We used to be an extremely close knitted family. I got the privilege to be raised by the best grandparents anyone can ever ask for. My grams was the matriarch of our family she was the knitting needle that stuck us all together. 1996 she passed away after fighting cancer again and this time the nasty thing beat her but not that i saw her complain once. I was younger when she had breast cancer it wasn't as dramatic not that serious when you don't comprehend enormity yet. 1996 changed that, and me entirely also. She was my entire world and now nearly 32 a lifetime of lives later i realise how blessed i was and how i wish i grasped that lifetimes ago. Death expected or not it doesn't hurt any less either way. My tight family disappeared, no more Christmas, No more easter, no more knitting, baking, playing and growing with my cousin's, no more family home, no more teacher, no more piano, formal lounge deserted. No more smiling for silly photos, no more to water bottle in my bed, no more prays, no more back up. She gave me the best start to a shitty childhood anyone could ask for, Headed 1000% down the right path, right frame of mind etc but looking back being with the entire family did kept all the doubt and negativity away, i belonged despite where and who i lived with daily Grandma and Grandpa always had me feeling loved and cared about. when she died she took my place in this world with her. Anyone other than my Gramps has affected my life since in a negative way at some point, let me down when i really needed them, criticise at my weakest moments or reinforce my mistake rather than help me learn not to do that again and that no matter what everyone makes mistakes no one is perfect. I miss my cousins and i hanging out after school and i miss catching up with the rest when we have a family get together. eating laughing happy family.
1996 november ensure Christmas wouldn't be enjoyable that year, but i looked forward to family. That memory of family died that year, the innocence she was protecting died to with no=one protecting it anymore. It ensured my father's coping mechanism was alcohol forever and that he'd rather trash himself than deal with life anymore.
I watched my poor heartbroken Gramps grow old without his love, his best friend, I was there though, at night sometimes to see the loneliness make my heart break. I've been there more than anyone else in this family by surname and relation. I'm one of the only ones who wanted to be there and help i owed them my life, and still do. there once was a family of brothers, sisters, cousins and kids, after grams it was Dad, and I and Gramps.
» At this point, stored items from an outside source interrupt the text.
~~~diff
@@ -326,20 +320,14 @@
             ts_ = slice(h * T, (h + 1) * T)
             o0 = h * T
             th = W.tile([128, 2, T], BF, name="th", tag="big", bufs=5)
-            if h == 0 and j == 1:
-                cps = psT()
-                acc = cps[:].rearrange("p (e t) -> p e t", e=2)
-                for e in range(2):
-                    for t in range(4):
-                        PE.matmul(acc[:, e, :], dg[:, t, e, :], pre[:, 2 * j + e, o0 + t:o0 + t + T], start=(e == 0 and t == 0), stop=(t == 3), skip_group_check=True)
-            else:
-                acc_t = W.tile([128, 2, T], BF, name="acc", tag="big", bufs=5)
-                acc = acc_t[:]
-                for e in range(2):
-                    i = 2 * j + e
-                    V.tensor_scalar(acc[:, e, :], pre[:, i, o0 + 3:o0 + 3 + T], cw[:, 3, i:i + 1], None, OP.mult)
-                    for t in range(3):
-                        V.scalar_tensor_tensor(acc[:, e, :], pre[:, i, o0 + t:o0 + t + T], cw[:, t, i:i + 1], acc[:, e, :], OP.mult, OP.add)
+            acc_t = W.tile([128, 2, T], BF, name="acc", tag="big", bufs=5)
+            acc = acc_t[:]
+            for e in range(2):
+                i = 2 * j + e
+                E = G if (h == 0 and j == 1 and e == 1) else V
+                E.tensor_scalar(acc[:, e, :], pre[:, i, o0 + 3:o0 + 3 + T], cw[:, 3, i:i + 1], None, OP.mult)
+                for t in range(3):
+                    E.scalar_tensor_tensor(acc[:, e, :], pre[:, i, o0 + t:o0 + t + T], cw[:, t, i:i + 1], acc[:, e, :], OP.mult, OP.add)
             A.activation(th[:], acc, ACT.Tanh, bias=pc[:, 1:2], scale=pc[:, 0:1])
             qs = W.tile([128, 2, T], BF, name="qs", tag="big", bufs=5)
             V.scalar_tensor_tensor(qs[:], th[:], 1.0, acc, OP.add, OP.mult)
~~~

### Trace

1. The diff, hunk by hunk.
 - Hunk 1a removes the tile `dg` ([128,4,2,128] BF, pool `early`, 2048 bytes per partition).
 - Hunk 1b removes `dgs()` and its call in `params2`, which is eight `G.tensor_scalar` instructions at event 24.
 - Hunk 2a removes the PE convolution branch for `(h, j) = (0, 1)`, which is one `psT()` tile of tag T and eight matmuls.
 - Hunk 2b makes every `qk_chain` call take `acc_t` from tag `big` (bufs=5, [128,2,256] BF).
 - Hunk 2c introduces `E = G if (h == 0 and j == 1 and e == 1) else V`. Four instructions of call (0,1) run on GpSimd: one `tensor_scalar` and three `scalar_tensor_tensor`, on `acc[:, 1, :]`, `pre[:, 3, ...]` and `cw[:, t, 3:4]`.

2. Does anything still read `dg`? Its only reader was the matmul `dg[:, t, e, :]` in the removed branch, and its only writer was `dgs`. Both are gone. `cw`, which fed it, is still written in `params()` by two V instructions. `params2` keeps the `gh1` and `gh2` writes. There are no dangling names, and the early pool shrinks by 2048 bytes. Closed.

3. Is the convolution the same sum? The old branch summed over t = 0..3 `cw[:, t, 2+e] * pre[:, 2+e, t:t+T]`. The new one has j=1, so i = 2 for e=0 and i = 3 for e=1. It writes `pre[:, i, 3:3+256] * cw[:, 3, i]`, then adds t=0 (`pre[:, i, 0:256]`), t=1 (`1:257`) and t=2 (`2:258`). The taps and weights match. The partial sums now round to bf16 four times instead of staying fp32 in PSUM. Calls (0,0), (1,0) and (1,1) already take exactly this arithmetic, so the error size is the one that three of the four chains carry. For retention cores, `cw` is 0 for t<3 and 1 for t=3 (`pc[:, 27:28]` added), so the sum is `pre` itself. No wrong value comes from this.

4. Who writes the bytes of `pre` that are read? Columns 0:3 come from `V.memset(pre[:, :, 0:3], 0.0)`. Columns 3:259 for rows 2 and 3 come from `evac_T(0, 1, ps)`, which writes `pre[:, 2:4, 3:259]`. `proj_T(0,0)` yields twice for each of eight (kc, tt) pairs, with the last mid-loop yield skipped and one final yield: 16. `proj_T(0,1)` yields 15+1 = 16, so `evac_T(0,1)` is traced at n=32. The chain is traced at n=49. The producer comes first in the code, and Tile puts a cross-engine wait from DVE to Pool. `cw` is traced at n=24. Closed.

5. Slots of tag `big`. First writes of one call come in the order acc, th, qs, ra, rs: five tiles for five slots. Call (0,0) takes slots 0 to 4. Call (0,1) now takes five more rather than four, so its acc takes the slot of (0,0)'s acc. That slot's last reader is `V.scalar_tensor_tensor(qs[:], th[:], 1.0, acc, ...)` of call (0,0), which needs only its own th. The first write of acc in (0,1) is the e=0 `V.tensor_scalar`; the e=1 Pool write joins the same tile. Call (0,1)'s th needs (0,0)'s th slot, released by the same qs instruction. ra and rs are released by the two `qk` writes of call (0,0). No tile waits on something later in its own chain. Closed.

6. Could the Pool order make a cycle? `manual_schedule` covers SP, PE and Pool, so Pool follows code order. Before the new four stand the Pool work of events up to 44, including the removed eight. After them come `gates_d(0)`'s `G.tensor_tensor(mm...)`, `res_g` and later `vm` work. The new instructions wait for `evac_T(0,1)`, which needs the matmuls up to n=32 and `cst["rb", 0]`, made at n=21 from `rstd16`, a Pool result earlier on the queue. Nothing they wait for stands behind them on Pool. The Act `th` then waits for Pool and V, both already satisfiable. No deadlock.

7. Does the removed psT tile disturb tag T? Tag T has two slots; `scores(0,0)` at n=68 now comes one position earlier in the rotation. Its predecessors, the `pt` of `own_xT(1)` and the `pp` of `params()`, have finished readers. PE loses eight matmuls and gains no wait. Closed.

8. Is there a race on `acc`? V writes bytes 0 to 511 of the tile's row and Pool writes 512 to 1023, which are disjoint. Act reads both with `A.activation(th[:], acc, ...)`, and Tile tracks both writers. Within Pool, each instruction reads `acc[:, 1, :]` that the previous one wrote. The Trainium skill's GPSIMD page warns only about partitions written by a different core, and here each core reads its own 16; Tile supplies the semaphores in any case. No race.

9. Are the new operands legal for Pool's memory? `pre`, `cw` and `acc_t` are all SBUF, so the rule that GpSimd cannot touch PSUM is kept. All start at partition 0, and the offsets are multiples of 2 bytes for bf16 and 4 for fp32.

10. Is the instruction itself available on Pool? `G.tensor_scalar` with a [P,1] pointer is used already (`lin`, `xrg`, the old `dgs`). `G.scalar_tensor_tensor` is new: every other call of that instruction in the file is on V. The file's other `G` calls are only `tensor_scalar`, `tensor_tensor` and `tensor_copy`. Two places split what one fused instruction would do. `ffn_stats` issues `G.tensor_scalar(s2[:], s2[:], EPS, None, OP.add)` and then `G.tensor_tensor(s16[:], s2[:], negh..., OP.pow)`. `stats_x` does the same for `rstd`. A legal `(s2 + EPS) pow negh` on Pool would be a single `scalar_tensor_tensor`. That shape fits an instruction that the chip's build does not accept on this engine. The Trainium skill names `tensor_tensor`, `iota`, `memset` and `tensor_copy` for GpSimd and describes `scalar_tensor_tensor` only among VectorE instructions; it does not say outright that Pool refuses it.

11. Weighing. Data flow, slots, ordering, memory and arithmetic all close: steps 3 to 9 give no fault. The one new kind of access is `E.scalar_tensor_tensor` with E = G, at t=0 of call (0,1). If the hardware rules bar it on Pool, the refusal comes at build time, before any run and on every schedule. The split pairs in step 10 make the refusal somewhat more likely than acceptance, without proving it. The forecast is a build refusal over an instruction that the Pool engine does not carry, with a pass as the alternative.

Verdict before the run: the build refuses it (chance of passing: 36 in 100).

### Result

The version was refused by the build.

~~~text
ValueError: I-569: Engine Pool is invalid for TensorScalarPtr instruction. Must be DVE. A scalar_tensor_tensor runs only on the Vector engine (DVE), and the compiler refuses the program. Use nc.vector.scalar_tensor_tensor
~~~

Aunties, Uncles, cousins all disappeared.
I forgot all about them as i finished high school, Gramps huge house that wasn't huge with all of us there got to much to maintain for gramps but dad and i just visited more once we moved out. My childhood home and all the memories all gone now, town houses instead. I was the youngest in the family beside Matt and Shell, I'd love to hear from the grown up ones who still remain invisible and ask if this family meant as much to them as it did to me!
After the last 3 years i have endured and Gramps as well i thought that once so tight knit bunch would rally around Gramps and Dad at least and protect them but no after so many years growing up in a different life and time. i should of known better but that inner child bit me fair and square in the bum when i wast watching.
Anyway enjoy if its your thing or don't but i loved every sec of the arthritis i given myself from the hours spent alone doing this.
Gramps, your my hero and you are the best person i know and love.